Records shown:
>>>>>
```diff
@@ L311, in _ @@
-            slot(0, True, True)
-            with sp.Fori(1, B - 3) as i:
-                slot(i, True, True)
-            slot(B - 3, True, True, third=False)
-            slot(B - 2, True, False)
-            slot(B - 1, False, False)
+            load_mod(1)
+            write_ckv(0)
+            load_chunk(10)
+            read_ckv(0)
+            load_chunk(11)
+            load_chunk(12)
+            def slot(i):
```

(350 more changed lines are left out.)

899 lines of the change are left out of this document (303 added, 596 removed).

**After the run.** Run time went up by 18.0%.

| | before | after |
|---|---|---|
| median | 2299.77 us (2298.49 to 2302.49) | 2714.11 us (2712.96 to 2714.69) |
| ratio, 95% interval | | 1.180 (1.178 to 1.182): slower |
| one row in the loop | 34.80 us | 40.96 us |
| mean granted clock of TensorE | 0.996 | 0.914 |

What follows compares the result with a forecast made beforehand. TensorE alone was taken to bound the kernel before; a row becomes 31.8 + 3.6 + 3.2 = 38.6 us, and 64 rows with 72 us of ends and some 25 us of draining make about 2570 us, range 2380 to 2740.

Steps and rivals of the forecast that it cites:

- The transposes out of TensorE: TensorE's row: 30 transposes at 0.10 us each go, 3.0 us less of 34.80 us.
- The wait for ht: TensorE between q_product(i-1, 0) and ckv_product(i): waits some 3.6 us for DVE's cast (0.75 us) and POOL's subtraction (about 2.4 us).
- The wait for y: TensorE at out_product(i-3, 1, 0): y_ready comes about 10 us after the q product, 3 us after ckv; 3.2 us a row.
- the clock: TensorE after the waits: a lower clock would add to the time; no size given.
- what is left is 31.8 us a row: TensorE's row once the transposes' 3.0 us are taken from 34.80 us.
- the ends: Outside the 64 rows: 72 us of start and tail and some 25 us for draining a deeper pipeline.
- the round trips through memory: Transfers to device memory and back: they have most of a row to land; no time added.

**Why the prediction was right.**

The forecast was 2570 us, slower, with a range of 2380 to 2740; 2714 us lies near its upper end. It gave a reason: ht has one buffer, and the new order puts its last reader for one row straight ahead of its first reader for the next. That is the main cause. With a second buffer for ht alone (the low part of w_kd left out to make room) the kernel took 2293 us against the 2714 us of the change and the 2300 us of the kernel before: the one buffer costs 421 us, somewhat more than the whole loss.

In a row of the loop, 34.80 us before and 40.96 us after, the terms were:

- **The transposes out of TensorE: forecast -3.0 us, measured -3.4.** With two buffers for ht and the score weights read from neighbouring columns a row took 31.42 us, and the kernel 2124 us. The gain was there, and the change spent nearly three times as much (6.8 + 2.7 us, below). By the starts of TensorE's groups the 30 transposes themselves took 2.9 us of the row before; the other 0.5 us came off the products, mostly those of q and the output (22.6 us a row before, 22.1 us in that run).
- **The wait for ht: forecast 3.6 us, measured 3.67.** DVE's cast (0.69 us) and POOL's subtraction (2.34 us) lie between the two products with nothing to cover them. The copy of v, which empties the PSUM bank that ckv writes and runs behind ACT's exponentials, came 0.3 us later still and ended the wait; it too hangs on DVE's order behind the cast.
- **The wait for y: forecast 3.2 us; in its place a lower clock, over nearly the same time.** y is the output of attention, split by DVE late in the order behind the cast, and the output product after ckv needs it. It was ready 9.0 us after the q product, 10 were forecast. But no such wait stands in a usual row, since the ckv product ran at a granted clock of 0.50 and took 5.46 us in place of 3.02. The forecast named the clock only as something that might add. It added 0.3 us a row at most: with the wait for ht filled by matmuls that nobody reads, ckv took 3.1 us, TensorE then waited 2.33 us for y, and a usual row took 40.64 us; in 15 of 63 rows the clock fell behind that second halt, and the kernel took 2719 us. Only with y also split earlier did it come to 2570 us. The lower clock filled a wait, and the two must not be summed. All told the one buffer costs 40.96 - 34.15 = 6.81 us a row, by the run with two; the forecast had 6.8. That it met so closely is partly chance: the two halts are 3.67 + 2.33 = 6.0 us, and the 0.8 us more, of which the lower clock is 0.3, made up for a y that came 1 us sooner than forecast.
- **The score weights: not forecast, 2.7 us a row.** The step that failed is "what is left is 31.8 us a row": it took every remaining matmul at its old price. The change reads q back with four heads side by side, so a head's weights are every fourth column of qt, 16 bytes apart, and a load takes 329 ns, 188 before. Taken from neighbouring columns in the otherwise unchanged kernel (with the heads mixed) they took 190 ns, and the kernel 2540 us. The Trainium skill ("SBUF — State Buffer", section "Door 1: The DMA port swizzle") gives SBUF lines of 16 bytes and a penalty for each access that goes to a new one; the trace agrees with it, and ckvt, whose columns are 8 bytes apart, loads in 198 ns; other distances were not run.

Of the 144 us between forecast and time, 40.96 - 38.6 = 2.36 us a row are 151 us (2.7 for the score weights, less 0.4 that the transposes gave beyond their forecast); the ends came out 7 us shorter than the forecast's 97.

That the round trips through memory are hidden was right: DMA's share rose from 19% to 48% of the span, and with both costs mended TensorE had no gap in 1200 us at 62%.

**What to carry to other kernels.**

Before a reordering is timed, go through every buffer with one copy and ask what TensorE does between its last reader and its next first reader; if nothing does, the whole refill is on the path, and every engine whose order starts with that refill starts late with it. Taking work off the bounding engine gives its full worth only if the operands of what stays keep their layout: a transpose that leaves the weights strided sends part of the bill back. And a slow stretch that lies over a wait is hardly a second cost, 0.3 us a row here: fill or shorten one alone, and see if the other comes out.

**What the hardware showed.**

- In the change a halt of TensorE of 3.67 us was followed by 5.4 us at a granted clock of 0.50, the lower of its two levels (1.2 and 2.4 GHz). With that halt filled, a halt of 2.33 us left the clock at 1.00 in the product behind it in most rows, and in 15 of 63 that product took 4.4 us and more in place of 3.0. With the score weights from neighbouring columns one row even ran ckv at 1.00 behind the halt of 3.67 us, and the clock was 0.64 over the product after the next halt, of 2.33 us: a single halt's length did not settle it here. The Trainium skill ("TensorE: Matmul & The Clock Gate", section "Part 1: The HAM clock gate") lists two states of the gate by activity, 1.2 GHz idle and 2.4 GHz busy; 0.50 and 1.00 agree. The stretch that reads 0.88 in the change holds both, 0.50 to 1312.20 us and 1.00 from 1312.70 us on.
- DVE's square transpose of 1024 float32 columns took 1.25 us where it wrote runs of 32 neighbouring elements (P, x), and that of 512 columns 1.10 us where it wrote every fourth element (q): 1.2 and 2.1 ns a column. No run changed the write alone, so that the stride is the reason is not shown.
<<<<<
>>>>>
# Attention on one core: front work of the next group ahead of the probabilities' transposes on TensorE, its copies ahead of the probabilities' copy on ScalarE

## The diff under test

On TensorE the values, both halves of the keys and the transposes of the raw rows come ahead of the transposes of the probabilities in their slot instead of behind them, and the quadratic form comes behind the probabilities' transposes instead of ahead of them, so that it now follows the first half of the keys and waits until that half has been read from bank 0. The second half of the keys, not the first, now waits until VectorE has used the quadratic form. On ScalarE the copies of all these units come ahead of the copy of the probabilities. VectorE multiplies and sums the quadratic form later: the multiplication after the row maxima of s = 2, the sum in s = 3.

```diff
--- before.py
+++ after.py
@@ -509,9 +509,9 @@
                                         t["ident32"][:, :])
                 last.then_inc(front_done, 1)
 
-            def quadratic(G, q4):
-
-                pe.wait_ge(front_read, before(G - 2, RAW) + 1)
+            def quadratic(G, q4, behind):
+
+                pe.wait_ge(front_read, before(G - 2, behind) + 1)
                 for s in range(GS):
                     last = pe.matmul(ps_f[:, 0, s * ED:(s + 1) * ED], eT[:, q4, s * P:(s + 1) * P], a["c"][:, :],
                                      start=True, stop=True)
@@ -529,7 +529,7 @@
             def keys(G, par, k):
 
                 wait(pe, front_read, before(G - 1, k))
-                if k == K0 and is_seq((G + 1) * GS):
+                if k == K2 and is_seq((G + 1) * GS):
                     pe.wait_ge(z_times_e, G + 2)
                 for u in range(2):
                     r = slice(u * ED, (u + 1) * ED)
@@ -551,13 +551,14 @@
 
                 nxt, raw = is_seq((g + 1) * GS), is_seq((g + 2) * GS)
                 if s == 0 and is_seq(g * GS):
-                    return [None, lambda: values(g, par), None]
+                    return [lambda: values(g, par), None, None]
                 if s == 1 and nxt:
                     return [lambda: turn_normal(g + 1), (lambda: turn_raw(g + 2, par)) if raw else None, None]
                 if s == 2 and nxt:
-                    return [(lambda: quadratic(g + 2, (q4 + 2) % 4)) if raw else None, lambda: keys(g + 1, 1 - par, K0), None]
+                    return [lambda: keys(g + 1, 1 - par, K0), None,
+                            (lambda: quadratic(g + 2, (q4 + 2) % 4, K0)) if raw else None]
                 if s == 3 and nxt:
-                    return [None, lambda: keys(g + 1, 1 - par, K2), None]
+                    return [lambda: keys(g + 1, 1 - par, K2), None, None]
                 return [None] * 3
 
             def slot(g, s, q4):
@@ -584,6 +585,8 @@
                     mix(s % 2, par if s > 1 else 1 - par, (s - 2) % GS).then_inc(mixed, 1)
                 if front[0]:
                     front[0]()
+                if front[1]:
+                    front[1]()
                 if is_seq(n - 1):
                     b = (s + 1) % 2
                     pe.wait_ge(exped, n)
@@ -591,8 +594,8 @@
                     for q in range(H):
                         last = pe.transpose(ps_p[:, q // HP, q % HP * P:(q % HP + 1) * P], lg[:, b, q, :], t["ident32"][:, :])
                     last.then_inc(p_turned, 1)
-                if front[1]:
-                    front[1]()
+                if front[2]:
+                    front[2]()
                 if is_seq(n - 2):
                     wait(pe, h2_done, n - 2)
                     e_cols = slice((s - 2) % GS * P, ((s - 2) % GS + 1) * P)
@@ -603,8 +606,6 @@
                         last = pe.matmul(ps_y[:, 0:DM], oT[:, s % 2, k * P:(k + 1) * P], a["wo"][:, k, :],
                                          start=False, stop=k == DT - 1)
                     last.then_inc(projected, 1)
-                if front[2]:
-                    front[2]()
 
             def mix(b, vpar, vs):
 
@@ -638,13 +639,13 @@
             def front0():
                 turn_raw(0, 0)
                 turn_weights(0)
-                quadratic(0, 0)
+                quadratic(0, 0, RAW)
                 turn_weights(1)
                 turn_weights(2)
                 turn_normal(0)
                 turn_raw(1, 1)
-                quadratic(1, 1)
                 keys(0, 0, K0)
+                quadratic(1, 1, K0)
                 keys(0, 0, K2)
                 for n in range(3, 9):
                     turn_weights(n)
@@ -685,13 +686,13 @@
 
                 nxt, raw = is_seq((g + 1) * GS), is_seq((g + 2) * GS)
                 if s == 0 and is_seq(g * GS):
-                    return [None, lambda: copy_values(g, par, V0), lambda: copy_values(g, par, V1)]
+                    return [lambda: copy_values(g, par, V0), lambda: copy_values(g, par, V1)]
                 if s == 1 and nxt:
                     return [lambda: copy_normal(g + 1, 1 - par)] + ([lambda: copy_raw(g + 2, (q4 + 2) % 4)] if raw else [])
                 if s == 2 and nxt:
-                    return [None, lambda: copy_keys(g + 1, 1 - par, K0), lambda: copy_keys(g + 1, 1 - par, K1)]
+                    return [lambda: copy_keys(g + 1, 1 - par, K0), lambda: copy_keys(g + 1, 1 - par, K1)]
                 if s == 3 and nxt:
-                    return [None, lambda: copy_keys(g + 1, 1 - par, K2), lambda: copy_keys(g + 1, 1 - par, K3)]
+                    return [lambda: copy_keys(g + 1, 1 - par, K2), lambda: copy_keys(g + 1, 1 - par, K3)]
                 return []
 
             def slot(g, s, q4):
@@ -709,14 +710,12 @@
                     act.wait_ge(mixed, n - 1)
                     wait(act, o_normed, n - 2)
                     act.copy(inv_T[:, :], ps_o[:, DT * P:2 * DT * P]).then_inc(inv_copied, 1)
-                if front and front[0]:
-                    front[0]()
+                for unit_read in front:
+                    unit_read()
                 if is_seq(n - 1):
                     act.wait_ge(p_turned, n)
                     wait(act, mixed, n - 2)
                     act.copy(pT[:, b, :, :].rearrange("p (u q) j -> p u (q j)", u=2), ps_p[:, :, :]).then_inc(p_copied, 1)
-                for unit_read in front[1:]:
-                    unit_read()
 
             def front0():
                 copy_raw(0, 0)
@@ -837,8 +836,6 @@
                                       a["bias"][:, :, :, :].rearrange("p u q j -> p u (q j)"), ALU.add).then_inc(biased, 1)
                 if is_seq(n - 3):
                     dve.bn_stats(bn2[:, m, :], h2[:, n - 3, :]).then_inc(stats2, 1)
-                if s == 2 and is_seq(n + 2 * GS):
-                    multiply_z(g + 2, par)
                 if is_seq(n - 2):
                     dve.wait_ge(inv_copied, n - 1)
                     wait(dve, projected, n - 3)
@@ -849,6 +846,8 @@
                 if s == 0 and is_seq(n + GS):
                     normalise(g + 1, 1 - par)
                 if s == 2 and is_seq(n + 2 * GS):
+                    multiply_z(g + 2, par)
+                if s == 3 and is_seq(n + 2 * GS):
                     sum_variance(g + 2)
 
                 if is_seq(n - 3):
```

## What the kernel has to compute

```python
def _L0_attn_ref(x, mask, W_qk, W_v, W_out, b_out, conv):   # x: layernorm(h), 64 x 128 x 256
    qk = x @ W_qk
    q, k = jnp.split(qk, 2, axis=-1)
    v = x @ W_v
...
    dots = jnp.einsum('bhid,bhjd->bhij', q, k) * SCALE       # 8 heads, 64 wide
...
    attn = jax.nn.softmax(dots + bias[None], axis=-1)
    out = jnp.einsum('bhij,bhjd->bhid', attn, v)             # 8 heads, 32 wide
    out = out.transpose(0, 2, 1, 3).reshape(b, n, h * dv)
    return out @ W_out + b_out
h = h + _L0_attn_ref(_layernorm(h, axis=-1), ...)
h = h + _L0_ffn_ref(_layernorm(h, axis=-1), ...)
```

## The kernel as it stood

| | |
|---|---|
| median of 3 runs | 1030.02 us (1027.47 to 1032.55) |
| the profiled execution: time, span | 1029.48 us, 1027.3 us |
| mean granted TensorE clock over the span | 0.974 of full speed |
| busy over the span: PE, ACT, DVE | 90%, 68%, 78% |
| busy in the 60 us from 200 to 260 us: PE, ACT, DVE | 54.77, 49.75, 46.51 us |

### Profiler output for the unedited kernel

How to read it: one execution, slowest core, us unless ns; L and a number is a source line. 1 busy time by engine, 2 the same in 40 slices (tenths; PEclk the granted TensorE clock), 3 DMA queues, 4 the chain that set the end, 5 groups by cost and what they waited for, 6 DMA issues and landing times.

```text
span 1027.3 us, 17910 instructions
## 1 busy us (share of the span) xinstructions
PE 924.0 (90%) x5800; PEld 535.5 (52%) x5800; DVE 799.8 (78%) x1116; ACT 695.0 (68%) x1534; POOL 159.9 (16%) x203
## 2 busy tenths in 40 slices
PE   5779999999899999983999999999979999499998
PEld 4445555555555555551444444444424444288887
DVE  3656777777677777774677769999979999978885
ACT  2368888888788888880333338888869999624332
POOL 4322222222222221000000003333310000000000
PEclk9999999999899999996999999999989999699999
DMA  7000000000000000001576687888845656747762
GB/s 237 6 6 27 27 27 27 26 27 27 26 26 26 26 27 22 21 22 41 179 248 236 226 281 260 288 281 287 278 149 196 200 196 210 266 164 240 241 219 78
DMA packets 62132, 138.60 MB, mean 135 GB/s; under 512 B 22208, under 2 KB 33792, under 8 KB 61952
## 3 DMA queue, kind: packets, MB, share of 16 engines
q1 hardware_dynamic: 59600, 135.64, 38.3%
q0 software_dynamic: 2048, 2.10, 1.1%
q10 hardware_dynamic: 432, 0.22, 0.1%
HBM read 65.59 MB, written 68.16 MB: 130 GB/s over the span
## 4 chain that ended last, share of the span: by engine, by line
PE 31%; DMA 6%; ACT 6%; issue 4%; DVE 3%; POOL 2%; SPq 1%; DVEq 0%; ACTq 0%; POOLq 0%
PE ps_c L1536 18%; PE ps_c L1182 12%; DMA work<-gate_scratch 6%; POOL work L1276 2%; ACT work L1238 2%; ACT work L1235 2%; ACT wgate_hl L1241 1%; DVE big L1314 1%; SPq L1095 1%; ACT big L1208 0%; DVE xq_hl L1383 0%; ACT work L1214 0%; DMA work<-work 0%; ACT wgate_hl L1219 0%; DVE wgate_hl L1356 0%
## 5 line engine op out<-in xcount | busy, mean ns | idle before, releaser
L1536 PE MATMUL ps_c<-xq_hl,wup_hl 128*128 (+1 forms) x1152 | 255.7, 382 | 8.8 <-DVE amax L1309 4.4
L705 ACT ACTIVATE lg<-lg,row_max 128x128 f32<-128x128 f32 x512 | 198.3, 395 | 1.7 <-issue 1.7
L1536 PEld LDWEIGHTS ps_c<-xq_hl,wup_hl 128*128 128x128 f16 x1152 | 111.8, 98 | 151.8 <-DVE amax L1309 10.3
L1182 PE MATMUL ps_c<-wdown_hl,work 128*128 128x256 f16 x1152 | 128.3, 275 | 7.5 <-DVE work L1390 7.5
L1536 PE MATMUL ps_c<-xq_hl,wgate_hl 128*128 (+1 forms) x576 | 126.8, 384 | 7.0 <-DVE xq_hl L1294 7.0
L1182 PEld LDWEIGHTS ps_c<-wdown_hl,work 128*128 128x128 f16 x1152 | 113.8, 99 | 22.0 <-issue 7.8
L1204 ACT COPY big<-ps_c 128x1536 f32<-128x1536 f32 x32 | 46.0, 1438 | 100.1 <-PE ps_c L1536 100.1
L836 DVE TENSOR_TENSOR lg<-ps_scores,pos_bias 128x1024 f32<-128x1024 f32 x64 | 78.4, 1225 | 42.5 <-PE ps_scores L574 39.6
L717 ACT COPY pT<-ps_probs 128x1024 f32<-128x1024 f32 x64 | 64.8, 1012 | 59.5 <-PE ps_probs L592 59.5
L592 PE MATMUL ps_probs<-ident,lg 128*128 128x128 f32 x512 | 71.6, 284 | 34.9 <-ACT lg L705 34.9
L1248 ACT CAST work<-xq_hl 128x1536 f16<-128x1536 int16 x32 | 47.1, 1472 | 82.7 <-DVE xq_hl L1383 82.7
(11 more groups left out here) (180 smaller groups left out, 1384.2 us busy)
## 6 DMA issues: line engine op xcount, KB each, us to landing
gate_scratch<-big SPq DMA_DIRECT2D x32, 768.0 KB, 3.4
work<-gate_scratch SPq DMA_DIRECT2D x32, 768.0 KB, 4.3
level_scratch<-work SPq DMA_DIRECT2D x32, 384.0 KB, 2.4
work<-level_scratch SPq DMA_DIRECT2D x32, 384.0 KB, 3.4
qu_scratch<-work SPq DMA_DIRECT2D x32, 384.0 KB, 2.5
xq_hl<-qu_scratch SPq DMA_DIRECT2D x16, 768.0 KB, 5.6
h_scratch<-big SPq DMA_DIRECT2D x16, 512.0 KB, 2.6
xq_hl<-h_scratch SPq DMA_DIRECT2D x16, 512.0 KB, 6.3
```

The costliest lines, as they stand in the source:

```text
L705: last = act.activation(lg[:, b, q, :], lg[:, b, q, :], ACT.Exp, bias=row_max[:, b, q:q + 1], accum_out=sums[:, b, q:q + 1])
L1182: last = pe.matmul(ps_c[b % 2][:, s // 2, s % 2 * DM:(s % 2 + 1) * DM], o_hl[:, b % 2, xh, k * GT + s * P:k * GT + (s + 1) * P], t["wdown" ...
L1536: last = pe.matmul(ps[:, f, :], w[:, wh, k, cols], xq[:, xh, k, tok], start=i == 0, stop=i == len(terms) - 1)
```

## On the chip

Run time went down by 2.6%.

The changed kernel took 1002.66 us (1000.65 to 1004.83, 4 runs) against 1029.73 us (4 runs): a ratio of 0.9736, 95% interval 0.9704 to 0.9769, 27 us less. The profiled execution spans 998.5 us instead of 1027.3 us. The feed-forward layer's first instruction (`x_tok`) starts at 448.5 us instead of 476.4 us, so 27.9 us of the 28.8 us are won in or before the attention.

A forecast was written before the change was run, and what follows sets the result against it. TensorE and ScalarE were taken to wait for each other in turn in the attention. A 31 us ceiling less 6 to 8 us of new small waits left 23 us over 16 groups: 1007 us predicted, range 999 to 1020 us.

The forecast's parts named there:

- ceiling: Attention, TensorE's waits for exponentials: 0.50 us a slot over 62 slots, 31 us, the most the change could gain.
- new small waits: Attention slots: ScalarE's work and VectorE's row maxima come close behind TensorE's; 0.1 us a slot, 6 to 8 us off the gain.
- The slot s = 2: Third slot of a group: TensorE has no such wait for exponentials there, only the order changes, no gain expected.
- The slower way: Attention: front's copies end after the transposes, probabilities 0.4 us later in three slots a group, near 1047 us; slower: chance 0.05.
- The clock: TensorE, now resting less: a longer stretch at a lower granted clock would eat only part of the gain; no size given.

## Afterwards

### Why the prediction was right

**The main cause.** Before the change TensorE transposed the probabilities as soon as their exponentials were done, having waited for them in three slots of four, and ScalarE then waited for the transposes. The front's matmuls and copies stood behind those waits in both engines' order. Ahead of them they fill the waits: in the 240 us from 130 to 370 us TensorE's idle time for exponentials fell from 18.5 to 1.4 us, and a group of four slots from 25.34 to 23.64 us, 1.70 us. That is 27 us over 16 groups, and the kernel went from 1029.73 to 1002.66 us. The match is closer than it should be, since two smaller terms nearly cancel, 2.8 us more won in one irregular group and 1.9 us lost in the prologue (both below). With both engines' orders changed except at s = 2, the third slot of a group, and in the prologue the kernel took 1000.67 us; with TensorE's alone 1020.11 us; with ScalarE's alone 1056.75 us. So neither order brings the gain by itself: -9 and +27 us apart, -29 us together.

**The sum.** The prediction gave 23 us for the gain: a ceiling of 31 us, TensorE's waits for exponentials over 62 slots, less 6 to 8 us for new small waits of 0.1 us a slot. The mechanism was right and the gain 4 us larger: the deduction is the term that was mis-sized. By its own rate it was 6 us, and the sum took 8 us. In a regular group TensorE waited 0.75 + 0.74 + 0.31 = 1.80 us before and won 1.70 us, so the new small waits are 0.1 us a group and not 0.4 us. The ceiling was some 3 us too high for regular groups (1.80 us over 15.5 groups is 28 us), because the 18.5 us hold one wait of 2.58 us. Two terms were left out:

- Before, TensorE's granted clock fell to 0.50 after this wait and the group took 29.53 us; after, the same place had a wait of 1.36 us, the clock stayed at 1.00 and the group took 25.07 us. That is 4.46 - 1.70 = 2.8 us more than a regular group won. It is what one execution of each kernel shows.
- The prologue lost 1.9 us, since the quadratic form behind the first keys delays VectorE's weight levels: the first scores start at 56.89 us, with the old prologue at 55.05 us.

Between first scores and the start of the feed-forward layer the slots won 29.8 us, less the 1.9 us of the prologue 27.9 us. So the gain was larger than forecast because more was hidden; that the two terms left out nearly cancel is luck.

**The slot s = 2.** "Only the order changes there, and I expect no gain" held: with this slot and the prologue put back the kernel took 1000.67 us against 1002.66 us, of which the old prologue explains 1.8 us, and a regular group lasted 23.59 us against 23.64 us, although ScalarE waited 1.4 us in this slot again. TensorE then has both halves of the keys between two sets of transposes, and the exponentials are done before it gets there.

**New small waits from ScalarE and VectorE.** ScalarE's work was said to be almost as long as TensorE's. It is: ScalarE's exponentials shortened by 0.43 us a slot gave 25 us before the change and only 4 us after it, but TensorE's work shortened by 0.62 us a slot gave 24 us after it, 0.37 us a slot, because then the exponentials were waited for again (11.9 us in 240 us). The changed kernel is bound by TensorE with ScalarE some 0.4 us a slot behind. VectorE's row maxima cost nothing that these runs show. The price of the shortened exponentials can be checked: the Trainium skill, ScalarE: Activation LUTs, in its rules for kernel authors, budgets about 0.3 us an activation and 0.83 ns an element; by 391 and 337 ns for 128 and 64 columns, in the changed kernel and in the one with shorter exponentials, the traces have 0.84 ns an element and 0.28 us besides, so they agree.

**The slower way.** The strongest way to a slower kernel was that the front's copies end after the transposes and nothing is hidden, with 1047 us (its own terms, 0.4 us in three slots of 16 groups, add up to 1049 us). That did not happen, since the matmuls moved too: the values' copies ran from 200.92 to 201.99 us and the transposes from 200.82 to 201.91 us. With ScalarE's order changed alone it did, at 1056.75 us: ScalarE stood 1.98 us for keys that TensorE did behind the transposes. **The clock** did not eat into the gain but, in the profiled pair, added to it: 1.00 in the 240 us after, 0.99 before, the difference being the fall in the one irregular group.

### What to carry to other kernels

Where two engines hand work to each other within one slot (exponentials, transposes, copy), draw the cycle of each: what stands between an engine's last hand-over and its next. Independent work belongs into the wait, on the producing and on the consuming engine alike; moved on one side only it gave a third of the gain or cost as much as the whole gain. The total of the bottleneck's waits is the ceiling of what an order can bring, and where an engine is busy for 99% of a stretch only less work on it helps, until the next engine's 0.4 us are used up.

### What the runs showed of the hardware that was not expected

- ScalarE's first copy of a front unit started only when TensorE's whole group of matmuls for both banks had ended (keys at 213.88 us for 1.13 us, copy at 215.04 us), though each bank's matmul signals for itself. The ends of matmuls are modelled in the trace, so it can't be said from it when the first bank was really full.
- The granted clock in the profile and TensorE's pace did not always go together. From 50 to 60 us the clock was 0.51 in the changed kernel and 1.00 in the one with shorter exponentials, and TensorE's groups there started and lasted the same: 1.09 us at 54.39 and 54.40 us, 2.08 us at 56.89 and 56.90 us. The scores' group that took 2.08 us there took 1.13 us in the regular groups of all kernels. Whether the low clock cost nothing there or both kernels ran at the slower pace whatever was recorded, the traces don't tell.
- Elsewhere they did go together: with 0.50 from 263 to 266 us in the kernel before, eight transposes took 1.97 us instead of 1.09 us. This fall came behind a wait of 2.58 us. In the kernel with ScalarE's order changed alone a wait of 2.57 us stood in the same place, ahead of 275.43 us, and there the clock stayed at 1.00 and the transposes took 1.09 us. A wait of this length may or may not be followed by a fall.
<<<<<
Exercise brief:
Reproduce exactly the section above that begins at the line containing "0.996 | 0.914 |" and ends at the line containing "- The wait for ht: TensorE", leaving out all other lines.

Response box:
| mean granted clock of TensorE | 0.996 | 0.914 |

What follows compares the result with a forecast made beforehand. TensorE alone was taken to bound the kernel before; a row becomes 31.8 + 3.6 + 3.2 = 38.6 us, and 64 rows with 72 us of ends and some 25 us of draining make about 2570 us, range 2380 to 2740.

Steps and rivals of the forecast that it cites:

- The transposes out of TensorE: TensorE's row: 30 transposes at 0.10 us each go, 3.0 us less of 34.80 us.
- The wait for ht: TensorE between q_product(i-1, 0) and ckv_product(i): waits some 3.6 us for DVE's cast (0.75 us) and POOL's subtraction (about 2.4 us).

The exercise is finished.